El ganador de dos Oscar al mejor actor consecutivos, hazaña que solo ha logrado también Spencer Tracy, interpreta a James B. Donovan, un abogado que en plena Guerra Fría tuvo que defender a un espía soviético para que su libertad facilitara el intercambio con ellos de un piloto americano retenido por las líneas rusas.
Rudolf Abel, cliente de Donovan, es Mark Rylance en esta ficción basada en la realidad y su aportación a la película es una mezcla tal de agudeza e ironía que no podemos apartar los ojos de su presencia. Él sabe quién es, por qué está ahí y a qué ha de atenerse. El resto no depende de él, y verlo asumir esa situación es uno de los puntales de la película.

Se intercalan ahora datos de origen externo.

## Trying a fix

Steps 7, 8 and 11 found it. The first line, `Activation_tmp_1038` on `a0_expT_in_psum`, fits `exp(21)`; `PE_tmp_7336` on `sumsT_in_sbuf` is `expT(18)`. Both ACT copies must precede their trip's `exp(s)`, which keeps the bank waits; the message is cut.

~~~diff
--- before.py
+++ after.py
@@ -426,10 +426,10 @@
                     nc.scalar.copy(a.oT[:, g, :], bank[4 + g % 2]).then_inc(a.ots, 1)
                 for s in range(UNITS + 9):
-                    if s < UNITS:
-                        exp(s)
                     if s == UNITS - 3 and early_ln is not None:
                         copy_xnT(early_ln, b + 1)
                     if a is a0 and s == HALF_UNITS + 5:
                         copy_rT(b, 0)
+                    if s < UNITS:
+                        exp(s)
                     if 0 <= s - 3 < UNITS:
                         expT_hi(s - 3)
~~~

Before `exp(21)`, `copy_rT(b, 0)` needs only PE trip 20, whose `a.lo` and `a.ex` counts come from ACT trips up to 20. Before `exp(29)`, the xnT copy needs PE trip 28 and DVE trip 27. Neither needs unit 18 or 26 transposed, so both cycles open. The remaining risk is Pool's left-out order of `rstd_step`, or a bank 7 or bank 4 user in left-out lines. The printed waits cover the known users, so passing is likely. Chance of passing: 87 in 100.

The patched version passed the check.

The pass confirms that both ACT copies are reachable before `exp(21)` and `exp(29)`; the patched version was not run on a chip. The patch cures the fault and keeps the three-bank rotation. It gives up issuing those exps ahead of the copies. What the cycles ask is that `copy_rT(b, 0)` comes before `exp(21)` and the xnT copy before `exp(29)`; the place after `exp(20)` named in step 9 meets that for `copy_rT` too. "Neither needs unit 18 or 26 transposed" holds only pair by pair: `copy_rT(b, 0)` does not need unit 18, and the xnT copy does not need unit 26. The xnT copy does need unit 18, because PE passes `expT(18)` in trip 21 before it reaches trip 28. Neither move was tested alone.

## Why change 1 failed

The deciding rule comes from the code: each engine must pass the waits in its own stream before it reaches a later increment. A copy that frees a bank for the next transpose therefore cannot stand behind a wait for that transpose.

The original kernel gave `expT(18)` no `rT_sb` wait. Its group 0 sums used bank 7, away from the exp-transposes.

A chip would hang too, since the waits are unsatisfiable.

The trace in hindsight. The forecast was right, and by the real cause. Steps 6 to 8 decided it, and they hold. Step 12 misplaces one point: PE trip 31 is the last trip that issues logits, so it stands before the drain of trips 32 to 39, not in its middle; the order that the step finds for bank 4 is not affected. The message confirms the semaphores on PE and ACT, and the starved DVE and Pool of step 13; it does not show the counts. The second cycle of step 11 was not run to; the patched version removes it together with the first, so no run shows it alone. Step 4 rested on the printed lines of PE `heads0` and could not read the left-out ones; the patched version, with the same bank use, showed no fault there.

Pero El puente de los espías tiene unos cuantos más. Podría decirse que todos, incluyendo la banda sonora de Thomas Newman, que sustituye a John Williams debido a un pequeño problema de salud ya superado. Por lo tanto, será bonito recordar, como hoy lo hacemos con las grandes películas que antaño viéramos en cines llenos, el momento en que descubramos esta joya, en la que si bien encontramos un arranque portentoso, el tramo final no consigue menos nota, con una secuencia que nos absorbe hasta hacernos partícipes de lo que en ella ocurre. No es fácil, en estos tiempos de montajes frenéticos y de escasa dedicación al detalle, enfrentarse a semejante deleite visual, contenido y emotivo a partes iguales, en la medida exacta en la que la forma y el fondo lo requieren. Cine adulto nos contempla, o mejor dicho, contemplamos cine adulto, una rareza que no se suele aplaudir como merece, pero que siempre estará ahí, esperando a ser reconocida.